Equity market gains continued through another quarter, but we believe caution is warranted. The market has been heavily skewed toward a narrow band of high-growth stocks and if the market continues higher, we would expect a certain amount of profit taking following what has been a multiple-expansion driven rally, specifically within the tech sector.

As we enter the fourth quarter of this unusual year, there is still much uncertainty and rising COVID-19 case counts, combined with a very different kind of election cycle, are among the factors likely to increase volatility.

These two factors, along with the combination of fading benefits from fiscal stimulus, potential for absence of additional stimulus, encouraging progress on the vaccine front, growing speculation about rotation into cyclical and value focused sectors, and continued tension between the U.S. and China are the main items we are watching for the remainder of 2020.

Disclaimer
Waycross Partners, LLC (“Waycross”) is an independent, privately owned investment management firm registered with its principle place of business in Louisville, Kentucky. Waycross offers investment strategies to our clients, which are made up of institutional and high net worth individuals. This material is for informational purposes only and is neither an offer nor solicitation to invest. Please read all offering memorandum, ADVs, and other risk disclosures before investing. Any projections, market outlooks or estimates in this document are forward looking statements and are based upon certain assumptions. Other events which were not taken into account may occur and may significantly affect the returns or performance . Any projections, outlooks or assumptions should not be construed to be indicative of the actual events which will occur. The enclosed material is confidential and not to be reproduced or redistributed in whole or in part without the prior written consent of Waycross Partners.

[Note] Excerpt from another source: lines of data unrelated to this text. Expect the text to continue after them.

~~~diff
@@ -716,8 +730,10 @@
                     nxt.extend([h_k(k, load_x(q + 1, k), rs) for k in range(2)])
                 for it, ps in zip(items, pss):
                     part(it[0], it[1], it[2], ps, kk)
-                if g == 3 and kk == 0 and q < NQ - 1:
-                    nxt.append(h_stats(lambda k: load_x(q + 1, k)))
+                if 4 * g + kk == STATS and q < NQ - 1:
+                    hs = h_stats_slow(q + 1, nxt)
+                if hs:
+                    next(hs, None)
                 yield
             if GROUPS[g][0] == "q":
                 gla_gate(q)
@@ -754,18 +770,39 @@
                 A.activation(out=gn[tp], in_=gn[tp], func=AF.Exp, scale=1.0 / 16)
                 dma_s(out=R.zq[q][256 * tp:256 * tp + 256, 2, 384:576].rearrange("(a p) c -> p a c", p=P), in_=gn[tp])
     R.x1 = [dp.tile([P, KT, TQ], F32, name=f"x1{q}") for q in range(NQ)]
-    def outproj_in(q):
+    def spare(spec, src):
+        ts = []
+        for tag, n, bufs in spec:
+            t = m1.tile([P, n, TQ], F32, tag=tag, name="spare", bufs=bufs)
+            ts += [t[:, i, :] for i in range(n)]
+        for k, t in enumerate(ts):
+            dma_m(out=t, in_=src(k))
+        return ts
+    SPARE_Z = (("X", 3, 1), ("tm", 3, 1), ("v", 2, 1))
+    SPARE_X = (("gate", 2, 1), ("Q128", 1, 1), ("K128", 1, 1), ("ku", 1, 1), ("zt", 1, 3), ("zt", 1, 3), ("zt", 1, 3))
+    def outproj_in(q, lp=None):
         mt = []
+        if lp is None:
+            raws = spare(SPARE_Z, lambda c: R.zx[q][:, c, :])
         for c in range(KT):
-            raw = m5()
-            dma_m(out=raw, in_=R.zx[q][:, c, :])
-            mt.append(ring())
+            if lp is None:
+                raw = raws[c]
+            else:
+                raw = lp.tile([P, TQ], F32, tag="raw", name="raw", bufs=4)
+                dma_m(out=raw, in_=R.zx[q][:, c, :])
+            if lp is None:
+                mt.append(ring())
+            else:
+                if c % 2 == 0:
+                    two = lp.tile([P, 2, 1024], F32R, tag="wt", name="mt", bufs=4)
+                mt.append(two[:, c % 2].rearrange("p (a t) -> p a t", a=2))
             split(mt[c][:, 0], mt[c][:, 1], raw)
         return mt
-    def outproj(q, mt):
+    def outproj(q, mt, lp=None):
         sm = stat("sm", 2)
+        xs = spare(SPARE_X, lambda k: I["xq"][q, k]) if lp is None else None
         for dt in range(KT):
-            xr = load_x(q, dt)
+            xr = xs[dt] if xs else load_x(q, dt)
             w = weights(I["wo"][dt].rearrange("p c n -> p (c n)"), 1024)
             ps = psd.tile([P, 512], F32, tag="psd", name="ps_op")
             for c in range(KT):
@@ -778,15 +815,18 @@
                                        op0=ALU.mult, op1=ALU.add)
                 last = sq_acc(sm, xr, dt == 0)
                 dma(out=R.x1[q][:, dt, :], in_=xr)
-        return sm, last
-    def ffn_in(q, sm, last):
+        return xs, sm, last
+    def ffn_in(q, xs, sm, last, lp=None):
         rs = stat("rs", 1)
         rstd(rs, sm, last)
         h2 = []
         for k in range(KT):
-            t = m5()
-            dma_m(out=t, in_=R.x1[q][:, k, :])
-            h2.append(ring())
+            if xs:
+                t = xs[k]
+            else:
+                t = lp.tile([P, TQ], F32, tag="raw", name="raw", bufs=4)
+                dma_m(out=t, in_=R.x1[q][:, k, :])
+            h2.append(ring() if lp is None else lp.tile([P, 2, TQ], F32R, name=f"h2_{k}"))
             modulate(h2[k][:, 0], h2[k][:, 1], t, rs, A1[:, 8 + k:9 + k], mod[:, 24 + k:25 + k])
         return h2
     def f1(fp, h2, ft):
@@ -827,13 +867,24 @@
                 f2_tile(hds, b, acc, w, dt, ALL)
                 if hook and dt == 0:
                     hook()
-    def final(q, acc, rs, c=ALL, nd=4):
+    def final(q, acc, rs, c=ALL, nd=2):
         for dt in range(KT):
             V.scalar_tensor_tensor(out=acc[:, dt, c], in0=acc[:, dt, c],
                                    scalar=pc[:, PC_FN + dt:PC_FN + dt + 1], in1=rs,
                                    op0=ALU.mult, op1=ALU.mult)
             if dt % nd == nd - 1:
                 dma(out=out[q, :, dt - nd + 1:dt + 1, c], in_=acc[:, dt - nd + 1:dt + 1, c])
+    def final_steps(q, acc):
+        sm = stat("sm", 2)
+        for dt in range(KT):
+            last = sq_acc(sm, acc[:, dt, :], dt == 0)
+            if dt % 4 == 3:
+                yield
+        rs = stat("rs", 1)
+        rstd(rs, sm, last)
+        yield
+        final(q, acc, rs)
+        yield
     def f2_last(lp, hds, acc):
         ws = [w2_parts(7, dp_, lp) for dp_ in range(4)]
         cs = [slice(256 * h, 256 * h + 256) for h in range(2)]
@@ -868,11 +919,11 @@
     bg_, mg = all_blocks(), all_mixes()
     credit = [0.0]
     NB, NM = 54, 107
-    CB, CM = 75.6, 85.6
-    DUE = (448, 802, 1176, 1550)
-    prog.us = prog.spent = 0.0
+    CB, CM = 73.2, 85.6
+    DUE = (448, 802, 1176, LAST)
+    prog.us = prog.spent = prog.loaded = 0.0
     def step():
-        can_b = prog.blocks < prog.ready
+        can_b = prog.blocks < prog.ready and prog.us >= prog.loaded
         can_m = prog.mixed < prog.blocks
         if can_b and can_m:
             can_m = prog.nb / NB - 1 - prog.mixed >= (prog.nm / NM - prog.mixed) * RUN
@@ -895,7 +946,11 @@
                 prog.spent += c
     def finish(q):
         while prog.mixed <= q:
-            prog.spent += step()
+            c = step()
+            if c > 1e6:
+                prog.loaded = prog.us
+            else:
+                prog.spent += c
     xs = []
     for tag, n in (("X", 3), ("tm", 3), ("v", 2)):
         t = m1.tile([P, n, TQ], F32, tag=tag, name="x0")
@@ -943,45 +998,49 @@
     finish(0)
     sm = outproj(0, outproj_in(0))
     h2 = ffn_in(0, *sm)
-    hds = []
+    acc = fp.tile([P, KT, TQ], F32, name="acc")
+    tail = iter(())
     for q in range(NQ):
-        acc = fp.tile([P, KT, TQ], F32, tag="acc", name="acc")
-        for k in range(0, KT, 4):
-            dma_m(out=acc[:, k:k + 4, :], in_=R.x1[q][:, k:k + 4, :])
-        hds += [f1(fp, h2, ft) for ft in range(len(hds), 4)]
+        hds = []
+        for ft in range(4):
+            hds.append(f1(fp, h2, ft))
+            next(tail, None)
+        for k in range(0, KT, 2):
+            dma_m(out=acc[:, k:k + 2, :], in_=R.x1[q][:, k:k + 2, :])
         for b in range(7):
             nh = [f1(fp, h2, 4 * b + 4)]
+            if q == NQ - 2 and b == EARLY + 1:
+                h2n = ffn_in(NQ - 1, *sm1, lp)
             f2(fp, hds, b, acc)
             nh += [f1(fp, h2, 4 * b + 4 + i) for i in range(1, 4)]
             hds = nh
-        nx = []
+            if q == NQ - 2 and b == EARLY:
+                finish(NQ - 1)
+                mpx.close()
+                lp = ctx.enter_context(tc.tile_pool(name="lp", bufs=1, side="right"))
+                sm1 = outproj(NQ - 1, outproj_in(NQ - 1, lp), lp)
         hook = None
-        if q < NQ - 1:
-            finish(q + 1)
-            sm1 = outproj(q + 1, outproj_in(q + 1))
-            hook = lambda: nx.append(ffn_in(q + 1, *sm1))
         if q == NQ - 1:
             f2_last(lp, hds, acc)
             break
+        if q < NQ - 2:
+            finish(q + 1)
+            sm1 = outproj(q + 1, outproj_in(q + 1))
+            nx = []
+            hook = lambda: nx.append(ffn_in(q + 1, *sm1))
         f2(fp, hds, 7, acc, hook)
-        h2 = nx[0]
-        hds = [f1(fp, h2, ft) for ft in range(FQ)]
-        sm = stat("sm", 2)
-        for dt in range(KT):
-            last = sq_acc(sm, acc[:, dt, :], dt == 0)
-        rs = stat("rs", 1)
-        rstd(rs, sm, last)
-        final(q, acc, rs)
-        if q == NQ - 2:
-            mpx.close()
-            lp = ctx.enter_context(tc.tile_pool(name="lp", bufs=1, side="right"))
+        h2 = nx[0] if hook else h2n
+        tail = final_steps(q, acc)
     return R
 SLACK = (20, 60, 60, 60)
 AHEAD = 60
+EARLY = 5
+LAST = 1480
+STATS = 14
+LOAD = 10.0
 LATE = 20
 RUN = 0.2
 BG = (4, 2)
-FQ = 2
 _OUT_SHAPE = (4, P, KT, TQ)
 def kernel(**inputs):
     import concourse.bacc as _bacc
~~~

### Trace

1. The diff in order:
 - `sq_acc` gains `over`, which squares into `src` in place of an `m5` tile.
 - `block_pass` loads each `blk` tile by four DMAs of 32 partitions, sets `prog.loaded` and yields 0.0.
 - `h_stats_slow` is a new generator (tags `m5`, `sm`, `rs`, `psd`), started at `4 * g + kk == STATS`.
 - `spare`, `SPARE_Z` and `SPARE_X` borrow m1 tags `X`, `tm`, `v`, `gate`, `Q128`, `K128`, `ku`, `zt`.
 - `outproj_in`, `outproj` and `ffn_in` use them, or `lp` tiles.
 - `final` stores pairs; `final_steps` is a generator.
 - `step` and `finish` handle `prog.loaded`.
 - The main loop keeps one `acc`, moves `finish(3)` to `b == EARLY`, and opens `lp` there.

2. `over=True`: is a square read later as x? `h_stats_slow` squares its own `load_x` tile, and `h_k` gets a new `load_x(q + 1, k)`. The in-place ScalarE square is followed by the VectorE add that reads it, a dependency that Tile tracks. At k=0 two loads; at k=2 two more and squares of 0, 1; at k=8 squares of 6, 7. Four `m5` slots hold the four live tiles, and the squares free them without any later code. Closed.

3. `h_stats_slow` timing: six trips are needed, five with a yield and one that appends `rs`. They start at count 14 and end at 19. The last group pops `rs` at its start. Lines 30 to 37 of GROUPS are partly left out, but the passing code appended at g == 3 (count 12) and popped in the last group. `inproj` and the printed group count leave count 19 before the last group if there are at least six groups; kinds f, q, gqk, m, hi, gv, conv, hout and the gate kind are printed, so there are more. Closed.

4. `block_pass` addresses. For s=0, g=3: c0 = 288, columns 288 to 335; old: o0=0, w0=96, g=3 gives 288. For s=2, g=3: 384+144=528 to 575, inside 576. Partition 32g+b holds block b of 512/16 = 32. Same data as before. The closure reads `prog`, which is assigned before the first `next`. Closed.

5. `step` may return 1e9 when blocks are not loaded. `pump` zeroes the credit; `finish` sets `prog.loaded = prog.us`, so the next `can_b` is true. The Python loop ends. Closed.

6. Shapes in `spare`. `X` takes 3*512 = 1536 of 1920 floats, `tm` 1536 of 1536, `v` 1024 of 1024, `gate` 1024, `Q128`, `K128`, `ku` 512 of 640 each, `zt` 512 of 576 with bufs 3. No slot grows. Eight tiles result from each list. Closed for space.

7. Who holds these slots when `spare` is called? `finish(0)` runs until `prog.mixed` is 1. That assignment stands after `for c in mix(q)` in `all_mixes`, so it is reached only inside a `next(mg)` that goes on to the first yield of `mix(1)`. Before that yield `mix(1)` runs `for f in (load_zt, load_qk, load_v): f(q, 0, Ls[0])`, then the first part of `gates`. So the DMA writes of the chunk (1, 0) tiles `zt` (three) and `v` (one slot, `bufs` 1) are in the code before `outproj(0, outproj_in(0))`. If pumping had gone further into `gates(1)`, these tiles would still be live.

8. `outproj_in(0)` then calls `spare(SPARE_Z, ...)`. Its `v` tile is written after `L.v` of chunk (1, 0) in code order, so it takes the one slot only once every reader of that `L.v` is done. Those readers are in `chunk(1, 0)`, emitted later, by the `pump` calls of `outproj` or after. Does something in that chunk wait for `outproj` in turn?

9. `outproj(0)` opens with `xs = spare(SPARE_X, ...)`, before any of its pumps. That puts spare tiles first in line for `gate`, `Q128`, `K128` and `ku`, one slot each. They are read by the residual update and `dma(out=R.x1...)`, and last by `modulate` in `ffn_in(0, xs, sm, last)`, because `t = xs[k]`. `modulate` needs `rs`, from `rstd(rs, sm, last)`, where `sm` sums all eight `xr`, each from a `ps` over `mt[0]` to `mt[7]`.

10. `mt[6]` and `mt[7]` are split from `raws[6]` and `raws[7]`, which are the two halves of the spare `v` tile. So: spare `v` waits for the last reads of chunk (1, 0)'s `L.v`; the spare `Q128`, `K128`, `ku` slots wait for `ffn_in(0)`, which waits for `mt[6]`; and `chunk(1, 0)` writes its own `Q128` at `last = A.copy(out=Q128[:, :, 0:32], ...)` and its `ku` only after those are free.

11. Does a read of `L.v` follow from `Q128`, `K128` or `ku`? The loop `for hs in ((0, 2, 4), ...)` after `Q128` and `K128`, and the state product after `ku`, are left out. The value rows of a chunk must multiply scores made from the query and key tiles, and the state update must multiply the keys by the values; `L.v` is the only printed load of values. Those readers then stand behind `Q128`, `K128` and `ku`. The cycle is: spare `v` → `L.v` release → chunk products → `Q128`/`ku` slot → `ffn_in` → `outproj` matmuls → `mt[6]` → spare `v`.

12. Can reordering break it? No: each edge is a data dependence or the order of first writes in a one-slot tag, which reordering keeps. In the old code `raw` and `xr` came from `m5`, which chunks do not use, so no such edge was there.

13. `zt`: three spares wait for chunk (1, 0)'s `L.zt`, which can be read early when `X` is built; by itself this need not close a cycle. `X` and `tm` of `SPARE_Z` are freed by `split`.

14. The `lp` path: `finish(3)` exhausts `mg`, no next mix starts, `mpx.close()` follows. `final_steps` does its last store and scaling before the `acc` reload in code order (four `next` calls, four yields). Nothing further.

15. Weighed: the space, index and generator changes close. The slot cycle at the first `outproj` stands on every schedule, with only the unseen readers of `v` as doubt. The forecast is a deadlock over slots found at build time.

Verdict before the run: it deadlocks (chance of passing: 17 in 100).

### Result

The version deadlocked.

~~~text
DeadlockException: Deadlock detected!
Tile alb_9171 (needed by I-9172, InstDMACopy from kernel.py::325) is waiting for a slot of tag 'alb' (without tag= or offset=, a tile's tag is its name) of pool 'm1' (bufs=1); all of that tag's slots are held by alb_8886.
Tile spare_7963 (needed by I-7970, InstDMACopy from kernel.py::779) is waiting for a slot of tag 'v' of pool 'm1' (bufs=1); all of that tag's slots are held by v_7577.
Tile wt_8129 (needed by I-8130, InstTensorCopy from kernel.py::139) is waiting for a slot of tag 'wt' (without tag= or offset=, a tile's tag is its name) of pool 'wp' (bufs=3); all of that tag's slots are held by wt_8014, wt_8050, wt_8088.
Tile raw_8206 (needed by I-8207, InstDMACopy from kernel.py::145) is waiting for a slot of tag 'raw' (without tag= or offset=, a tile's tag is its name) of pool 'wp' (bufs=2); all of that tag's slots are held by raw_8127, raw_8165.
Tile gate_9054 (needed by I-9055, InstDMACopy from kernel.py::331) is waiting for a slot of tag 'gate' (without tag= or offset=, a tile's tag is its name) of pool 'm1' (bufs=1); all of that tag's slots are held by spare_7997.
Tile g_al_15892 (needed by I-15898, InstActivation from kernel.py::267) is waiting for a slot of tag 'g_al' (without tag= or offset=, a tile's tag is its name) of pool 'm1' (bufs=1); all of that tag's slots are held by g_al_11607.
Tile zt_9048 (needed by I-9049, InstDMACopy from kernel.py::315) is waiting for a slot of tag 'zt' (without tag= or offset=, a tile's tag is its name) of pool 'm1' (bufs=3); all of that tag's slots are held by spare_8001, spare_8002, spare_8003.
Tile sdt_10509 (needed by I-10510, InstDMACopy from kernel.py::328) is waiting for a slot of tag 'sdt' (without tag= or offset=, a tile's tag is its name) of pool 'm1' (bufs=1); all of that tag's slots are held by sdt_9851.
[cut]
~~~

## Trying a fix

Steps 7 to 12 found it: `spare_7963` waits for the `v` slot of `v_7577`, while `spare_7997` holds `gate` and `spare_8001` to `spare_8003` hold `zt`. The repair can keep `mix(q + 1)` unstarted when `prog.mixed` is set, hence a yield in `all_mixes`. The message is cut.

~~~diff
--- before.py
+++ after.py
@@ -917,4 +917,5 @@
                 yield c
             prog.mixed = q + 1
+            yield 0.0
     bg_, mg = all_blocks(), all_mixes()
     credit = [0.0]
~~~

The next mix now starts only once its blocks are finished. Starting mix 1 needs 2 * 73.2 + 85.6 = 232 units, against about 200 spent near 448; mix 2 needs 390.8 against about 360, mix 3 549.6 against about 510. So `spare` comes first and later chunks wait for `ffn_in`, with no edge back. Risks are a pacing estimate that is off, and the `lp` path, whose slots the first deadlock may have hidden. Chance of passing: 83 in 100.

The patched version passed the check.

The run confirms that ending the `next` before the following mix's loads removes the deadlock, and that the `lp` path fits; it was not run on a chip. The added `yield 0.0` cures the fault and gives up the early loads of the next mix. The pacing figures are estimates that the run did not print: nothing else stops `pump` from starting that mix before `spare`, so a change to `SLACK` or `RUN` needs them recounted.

The information in this material is only current as of the date indicated, and may be superseded by subsequent market events or for other reasons. Statements concerning financial market trends are based on current market conditions, which will fluctuate. Any statements of opinion constitute only Waycross Partners’ current opinions, which are subject to change and which Waycross Partners does not undertake to update.